I can imagine a lyric from a country song about Don’t Come Knocking, the new film by Wim Wenders: “Hollywood will just go on faking it/And you and I, we’ll just keep on taking it.” There is a bitter, ironic beauty to the mastery with which Wenders employs the stunning visuals and narrative hopefulness of the Western genre, all the while juxtaposing it to the cruelty and dysfunction of modern life.
The best way to get a handle on Wenders’ sprawling Don’t Come Knocking is by comparing it to another Wenders film, the seminal 1984 Paris, Texas. Both films were written in collaboration with American playwright Sam Shepard, who also stars in this one, and the two films cover similar ground both thematically and cinematically.
The films focus on the return of a father figure — in the new film’s case, an over-the-hill actor named Howard Spence (Shepard) who is estranged from his family and to a large degree from his own past. In Paris, Texas, Wenders gave us a protagonist who could have wandered out of a Western film; here he gives us Howard, who has literally just escaped on horseback from the set of his latest production.
Martin Scorsese once said that film fills the spiritual need of people to share a common memory. What gives the Wenders/Shepard collaborations their energy is that they begin in a condition of near amnesia. As the estranged characters struggle to reconcile with their long separation, cinema itself functions as a form of memory. In Paris, Texas, it was home footage that tied the characters together. Here the vestiges of Howard’s movie stardom serve that purpose, while Wenders uses the landscape of the American Southwest as a tool to comment on the struggle to maintain that reunion.
The dialogue and plot both draw heavily on absurdist theater, which is a powerful but dangerous technique. The exchanges among the film’s experienced actors — Shepard, Jessica Lange as his wife, and the phenomenal Tim Roth as the studio Pinkerton — work in conjunction with the film’s stilted narrative in a weird, wonderful way. When the same kind of dialogue is delivered by Howard’s son Earl (Gabriel Mann), on the other hand, it is almost unbearable.

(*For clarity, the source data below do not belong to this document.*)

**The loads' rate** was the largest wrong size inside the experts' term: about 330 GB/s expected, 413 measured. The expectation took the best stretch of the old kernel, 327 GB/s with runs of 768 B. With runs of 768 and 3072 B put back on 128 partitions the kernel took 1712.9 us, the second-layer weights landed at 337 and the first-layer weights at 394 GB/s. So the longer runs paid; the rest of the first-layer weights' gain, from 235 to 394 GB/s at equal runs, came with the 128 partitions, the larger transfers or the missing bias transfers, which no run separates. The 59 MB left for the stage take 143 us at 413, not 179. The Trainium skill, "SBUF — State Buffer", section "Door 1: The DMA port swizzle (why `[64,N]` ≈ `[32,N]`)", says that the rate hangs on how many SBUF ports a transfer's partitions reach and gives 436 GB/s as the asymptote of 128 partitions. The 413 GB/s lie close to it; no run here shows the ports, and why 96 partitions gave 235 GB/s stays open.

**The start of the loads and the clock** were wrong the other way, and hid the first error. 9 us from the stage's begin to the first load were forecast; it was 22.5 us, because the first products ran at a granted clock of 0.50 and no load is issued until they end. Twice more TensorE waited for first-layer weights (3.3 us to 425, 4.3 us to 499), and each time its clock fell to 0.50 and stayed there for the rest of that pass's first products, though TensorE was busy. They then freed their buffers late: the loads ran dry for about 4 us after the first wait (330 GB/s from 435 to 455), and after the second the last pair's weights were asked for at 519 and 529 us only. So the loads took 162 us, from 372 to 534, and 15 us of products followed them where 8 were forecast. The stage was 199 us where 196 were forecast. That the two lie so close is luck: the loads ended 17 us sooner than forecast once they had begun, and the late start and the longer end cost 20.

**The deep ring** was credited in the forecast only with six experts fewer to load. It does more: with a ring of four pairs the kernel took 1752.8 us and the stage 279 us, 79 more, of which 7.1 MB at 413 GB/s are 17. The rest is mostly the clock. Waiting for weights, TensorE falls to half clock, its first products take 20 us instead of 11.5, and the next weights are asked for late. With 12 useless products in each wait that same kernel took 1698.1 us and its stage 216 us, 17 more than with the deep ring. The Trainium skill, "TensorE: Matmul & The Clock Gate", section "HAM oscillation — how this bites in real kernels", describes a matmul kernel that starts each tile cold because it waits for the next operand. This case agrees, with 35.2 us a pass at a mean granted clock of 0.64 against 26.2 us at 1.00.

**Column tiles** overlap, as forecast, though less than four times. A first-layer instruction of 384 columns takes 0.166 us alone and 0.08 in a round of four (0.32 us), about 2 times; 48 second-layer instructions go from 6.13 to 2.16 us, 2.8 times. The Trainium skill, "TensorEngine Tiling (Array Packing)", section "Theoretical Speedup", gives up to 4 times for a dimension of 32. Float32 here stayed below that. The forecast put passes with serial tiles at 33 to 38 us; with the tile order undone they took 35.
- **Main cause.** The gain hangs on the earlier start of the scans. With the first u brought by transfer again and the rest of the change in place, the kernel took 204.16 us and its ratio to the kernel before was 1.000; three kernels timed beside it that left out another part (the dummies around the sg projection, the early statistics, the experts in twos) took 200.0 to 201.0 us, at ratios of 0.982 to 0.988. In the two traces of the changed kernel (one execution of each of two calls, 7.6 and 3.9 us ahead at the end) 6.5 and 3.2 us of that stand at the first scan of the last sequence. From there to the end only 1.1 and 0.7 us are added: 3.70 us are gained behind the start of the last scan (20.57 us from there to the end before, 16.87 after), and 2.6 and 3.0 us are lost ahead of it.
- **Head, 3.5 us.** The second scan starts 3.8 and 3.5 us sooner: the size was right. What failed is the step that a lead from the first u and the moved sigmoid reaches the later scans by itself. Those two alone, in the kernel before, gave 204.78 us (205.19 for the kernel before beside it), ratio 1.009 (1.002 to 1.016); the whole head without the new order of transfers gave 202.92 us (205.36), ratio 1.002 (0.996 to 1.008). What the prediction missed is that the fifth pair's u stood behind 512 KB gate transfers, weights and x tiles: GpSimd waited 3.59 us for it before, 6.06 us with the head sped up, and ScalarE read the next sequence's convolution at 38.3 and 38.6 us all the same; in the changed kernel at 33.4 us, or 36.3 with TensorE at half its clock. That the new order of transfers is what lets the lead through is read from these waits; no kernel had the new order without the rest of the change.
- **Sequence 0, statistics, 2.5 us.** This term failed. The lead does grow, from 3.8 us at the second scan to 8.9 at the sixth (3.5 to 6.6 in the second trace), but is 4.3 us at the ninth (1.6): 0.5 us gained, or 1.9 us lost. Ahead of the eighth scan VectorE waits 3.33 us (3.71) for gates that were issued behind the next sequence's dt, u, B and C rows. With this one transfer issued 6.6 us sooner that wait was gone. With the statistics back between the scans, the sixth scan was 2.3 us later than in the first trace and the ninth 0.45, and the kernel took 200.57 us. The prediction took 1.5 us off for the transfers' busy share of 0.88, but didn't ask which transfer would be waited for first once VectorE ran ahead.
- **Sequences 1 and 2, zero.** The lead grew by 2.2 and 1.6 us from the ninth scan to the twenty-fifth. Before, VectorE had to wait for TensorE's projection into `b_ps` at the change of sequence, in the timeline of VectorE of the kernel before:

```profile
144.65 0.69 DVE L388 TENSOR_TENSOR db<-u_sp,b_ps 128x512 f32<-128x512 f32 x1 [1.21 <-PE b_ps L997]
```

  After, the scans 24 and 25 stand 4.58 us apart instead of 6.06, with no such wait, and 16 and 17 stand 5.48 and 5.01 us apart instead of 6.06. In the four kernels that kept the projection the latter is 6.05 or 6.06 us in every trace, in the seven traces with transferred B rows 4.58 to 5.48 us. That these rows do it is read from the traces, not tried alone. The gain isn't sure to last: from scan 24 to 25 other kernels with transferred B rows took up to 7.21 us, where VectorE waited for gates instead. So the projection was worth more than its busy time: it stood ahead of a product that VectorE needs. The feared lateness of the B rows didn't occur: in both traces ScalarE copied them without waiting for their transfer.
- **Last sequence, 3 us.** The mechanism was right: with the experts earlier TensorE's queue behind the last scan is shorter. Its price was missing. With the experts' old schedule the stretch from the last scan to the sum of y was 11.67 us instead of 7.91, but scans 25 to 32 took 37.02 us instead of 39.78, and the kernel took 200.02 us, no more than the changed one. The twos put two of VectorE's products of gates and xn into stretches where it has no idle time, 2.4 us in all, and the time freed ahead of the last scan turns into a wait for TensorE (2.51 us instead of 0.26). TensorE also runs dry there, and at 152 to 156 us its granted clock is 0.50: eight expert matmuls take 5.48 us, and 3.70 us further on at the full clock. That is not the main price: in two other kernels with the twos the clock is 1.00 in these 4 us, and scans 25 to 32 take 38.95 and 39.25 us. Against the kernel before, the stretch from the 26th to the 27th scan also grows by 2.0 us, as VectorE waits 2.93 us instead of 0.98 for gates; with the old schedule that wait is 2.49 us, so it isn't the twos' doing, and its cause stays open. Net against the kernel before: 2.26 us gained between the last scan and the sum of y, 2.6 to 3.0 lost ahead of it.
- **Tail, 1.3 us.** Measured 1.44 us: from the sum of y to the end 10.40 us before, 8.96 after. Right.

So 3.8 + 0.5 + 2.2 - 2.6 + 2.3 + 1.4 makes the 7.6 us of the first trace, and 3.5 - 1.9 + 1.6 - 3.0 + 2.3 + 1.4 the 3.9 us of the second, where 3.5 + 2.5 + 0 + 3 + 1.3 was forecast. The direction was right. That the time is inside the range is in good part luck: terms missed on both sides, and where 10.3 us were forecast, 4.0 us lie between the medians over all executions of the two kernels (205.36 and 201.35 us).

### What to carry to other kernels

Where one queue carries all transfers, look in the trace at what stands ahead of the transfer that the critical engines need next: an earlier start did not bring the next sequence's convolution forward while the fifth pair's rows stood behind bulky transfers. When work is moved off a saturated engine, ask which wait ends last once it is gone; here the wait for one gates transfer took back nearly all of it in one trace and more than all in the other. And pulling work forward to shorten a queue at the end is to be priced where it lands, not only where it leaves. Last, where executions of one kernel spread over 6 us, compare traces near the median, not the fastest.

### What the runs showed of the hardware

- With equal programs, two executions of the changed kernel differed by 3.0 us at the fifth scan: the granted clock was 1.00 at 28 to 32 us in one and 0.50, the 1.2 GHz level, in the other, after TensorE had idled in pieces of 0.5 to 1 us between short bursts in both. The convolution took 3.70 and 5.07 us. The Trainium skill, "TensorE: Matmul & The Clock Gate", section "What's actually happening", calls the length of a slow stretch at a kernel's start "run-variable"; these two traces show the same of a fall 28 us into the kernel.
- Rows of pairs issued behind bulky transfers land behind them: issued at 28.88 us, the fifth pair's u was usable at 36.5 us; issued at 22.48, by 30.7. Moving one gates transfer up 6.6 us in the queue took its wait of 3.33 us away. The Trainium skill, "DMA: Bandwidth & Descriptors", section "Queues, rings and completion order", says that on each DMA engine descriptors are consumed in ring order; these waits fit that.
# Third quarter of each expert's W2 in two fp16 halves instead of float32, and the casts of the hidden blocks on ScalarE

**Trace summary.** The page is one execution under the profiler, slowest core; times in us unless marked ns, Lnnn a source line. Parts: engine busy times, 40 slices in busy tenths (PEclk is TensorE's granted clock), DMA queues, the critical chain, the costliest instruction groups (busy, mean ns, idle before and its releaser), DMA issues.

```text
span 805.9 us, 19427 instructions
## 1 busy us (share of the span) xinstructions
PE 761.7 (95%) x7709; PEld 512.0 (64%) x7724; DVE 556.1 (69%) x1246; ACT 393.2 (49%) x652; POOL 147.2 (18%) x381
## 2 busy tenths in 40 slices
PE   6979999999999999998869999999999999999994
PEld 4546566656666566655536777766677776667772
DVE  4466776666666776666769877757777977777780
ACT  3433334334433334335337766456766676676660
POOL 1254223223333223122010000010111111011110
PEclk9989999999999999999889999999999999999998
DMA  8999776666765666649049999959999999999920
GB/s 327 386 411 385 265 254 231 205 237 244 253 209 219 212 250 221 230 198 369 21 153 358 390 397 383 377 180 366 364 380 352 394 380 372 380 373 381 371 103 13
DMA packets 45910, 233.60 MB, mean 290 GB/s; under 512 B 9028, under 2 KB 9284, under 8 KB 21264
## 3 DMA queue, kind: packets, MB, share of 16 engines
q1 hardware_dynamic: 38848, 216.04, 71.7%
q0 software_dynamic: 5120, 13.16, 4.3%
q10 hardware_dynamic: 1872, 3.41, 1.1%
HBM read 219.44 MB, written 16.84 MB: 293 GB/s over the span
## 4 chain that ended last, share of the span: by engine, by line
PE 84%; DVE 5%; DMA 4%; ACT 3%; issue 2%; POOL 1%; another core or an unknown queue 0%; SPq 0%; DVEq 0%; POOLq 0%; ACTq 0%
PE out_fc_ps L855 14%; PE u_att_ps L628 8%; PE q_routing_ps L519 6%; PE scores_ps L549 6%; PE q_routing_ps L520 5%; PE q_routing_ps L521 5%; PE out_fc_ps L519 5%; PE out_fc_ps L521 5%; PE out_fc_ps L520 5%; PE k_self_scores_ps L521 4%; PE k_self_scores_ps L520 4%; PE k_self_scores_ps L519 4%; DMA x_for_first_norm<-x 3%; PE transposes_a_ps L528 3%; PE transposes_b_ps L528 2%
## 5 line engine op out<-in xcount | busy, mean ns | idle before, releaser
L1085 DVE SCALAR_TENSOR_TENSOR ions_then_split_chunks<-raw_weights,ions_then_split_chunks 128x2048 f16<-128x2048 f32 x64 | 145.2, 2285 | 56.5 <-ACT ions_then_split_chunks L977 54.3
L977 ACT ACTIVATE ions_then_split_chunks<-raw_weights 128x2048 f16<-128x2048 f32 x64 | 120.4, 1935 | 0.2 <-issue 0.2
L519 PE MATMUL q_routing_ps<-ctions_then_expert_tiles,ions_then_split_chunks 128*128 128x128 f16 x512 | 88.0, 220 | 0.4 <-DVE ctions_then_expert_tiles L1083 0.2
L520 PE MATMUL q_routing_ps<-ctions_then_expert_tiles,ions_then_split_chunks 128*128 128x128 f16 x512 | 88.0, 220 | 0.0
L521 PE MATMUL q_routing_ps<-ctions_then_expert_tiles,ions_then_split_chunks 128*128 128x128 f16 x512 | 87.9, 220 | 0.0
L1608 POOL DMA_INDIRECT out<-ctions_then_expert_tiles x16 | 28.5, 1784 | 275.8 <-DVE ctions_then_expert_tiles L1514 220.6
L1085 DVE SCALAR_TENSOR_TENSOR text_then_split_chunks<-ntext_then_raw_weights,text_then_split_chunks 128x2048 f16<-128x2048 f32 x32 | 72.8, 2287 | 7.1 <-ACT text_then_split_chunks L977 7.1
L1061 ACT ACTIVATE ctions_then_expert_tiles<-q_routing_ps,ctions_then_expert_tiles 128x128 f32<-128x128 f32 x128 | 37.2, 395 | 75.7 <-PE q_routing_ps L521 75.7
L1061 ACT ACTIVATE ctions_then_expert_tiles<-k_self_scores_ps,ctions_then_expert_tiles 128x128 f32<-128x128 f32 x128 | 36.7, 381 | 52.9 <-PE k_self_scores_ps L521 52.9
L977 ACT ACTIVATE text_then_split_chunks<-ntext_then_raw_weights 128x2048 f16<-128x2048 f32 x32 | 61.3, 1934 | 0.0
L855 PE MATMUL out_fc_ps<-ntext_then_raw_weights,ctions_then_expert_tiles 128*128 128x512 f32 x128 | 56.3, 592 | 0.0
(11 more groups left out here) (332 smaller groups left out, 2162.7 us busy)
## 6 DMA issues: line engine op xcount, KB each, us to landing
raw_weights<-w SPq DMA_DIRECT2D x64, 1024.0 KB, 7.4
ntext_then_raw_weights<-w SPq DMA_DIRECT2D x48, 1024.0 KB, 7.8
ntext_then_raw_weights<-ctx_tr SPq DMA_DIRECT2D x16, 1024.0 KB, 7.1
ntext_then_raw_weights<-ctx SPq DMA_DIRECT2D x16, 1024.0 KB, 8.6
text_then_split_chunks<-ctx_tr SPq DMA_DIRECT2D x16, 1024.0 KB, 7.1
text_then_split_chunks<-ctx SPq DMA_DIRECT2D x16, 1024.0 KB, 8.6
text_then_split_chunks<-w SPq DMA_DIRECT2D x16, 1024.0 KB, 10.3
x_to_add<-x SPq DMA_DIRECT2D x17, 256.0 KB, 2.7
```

This film is not quite as strong as Paris, Texas. But this is a profound work, principally for the way in which Wenders wields the Western as double-edged sword. Here genre is a lens and a mask, a tool through which the filmmaker can comment and behind which the characters can hide. Sadly, the characters’ awareness of their roles makes it harder to be simultaneously enthralled by Don’t Come Knocking‘s layered commentary and immersed in these characters’ struggles as well.